IT Management

Keeping DB2 objects well-maintained is imperative, but reorganizations can be costly and time-consuming. You can reorganize objects on a schedule or when thresholds are exceeded. For some types of workloads, physically disorganized objects don’t degrade application performance, and reorganizing those objects is a waste of resources.

The main reason to consider reorganizing a DB2 index or table space is increasingly poorly performing SQL. Look at your indexes first. Healthy indexes deliver direct cost savings to an application. But also keep an eye on table spaces. Reorganizing a table space with its associated indexes restores the clustering order of table data, enabling good sequential I/O. Before reorganizing table spaces because of bad cluster ratio, ask if the clustering index is really used by application SQL. Reducing or eliminating secondary extents is a valid reason to reorganize indexes and table spaces. Even though modern disk systems can quickly retrieve data from disk, secondary extents cause an increase in CPU path length for each time the objects that reside on a secondary extent need to be retrieved. Over time this can add up to millions of SQL statements.   Regardless of the overhead secondary extents cause, they often are a sign that the initial data set size wasn’t correctly defined. And here’s yet another reason to run a reorganization: changing data set sizes.
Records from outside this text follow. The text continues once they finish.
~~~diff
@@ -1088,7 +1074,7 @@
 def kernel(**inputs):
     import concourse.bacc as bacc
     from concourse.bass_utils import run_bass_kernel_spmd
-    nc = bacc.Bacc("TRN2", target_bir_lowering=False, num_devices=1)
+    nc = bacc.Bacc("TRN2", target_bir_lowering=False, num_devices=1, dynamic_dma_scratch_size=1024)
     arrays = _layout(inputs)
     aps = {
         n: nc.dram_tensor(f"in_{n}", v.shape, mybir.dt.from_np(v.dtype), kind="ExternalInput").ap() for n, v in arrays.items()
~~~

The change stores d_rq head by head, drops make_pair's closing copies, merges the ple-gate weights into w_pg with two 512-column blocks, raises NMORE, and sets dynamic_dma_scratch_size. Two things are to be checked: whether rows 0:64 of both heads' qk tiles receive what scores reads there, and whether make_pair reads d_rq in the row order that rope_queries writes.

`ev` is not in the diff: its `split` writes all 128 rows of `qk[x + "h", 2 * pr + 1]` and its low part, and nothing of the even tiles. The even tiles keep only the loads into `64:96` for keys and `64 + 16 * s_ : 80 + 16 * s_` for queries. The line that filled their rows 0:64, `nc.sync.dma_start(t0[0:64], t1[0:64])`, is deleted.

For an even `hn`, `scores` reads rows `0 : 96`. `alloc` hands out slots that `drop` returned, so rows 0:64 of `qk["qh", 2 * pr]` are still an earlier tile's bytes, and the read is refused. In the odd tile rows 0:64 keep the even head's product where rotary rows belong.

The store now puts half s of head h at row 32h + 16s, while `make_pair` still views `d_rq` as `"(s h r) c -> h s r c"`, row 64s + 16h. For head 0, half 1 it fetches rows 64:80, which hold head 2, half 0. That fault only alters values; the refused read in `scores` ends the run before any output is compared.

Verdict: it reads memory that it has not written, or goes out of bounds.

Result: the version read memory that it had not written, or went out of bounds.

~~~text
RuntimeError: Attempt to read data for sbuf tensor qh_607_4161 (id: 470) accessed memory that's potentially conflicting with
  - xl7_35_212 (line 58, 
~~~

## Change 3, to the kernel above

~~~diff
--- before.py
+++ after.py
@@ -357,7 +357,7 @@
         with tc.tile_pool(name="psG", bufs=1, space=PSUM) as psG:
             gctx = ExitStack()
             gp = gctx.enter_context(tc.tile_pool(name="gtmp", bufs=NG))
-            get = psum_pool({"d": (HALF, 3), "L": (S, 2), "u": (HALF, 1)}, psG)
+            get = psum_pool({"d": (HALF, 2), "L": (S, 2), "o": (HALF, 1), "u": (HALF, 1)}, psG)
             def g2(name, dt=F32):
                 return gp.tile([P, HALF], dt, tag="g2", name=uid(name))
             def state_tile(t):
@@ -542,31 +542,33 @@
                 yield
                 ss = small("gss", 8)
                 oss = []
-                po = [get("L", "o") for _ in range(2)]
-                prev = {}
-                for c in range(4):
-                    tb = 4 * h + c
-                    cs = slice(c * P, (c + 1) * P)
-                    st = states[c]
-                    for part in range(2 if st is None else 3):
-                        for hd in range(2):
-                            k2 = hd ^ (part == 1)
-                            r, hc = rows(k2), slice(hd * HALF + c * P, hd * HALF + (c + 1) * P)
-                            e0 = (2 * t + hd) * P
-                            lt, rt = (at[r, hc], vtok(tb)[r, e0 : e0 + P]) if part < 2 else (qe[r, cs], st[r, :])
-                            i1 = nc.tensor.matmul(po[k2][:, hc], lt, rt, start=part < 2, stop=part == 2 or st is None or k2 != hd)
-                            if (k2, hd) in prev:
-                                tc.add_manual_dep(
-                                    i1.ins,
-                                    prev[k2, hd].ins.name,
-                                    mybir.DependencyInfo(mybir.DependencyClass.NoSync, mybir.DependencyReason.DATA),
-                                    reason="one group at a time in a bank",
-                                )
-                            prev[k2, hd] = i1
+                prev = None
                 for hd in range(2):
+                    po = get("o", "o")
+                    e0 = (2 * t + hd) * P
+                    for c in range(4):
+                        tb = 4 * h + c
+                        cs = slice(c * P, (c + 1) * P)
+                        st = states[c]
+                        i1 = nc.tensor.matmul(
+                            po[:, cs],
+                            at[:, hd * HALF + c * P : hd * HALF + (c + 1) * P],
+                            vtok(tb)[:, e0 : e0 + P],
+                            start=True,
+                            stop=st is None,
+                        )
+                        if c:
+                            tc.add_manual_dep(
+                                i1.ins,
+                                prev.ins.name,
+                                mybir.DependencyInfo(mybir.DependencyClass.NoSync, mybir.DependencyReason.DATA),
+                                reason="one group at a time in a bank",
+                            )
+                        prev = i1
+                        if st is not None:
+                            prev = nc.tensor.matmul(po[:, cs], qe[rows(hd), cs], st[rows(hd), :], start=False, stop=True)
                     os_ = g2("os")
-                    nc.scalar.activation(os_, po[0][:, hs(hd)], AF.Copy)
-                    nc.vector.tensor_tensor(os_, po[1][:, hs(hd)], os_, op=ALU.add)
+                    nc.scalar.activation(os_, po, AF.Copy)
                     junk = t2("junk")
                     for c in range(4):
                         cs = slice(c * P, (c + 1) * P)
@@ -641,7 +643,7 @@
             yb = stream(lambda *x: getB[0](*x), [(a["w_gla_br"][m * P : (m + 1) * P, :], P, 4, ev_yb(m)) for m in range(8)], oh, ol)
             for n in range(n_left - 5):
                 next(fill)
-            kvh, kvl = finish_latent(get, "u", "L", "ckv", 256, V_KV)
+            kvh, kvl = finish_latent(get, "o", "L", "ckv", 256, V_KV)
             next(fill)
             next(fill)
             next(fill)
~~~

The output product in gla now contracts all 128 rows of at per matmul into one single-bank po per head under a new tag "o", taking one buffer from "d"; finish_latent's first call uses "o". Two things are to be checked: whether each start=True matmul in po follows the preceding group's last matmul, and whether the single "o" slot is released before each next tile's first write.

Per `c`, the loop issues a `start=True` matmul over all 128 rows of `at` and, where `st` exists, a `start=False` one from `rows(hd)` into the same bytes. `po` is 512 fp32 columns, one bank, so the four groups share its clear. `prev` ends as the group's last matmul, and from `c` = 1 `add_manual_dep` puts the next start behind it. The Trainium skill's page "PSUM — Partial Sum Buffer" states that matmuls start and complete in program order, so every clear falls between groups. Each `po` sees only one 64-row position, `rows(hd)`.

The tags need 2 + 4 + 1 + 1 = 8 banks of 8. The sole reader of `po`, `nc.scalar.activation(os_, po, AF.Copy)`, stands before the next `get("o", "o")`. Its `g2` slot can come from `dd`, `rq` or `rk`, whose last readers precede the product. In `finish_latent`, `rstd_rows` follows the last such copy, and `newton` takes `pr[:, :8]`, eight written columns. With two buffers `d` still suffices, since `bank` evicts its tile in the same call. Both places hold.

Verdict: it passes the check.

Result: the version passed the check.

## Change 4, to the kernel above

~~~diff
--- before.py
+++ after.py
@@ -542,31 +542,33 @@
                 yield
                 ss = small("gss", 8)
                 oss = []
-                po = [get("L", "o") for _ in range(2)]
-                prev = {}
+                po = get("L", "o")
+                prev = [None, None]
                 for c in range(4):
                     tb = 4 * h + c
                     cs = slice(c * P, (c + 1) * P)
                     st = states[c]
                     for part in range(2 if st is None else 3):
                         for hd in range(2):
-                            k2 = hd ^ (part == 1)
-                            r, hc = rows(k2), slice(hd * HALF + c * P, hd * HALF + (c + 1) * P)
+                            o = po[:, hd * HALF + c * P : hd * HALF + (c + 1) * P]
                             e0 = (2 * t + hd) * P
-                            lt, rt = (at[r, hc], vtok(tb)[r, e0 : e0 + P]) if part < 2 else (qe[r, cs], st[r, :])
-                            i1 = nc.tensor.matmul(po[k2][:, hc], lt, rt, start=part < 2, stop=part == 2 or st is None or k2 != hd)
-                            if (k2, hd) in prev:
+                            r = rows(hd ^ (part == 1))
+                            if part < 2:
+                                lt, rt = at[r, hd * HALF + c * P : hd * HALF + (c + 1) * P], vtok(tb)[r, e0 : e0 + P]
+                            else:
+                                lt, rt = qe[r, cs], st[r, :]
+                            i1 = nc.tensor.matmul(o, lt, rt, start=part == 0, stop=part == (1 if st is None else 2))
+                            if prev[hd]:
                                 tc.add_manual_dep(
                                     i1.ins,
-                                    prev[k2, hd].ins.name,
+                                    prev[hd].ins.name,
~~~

To Reorg or Not to Reorg, That’s the Question

Let’s look at a general step-by-step approach to automate DB2 table space and index reorganizations.

Step 1: Collect statistics. Collect physical statistical data on DB2 objects and filter out those objects that are physically disorganized. If you use IBM RUNSTATS, consider using the HISTORY option to collect statistics over time. Vendors provide their own object statistics database. Canned reports help you understand trends and do capacity planning.

Collecting DB2 catalog statistics at the wrong time might cause performance problems because access paths could change at later binds. Rather than using RUNSTATS for reorg automation, use Real-Time Stats (RTS). RTS tables contain “since” statistical values, which represent a certain number of activities on a particular table space or index since the last REORG/COPY/RUNSTATS.

Collect accounting statistics of SQL transactions over time and correlate those with the physical object statistics to further reduce the number of reorg candidates.

Step 2: Object selection/exclusion. An important part of the automation process is the concept of object selection and exclusion. The simplest way to select objects for reorganization is to use the IBM LISTDEF utility command. Consider excluding objects that require special, non-automated treatment. Another way to group for reorganizations is to select all objects related to a particular application.

Step 3: Threshold analysis. The main part of the automation process is evaluating each object against a threshold. Certain situations require a combination of conditions with AND/OR, and if you have collected statistical data over time, you can compare current data with older values to qualify. Consider the level of performance degradation for the object since the last REORG in the threshold analysis. 

Step 4: JCL generation. Once you have a list of eligible objects, it’s time to generate some JCL. Don’t reorganize indexes if you also reorganize the owning table space. If you need to resize the object, adjust the physical allocation of data sets through an ALTER before the reorganization. If you’re reorganizing many objects and you must finish those reorganizations by a certain time, prioritize the jobs. You could generate and submit the largest and worst reorganized object first or balance objects over multiple jobs (put a few large objects into one job and many small objects into another).

Step 5: Execution. It’s time to talk to the job scheduling person. Provide information for a maintenance window on how often, on which day of the week, at which time, and for how long reorganizations should run. You want to have reorganizations done in general, and the more you know about how and when your applications use DB2 data, the less intrusive your reorganizations will be.

Conclusion

DB2 reorganization isn’t an art. If you automate it once, you can get it off your desk and spend your time on the complex tasks. And don’t forget: The best reorganization is the one that solves a performance problem, and the fastest reorganization is no reorganization.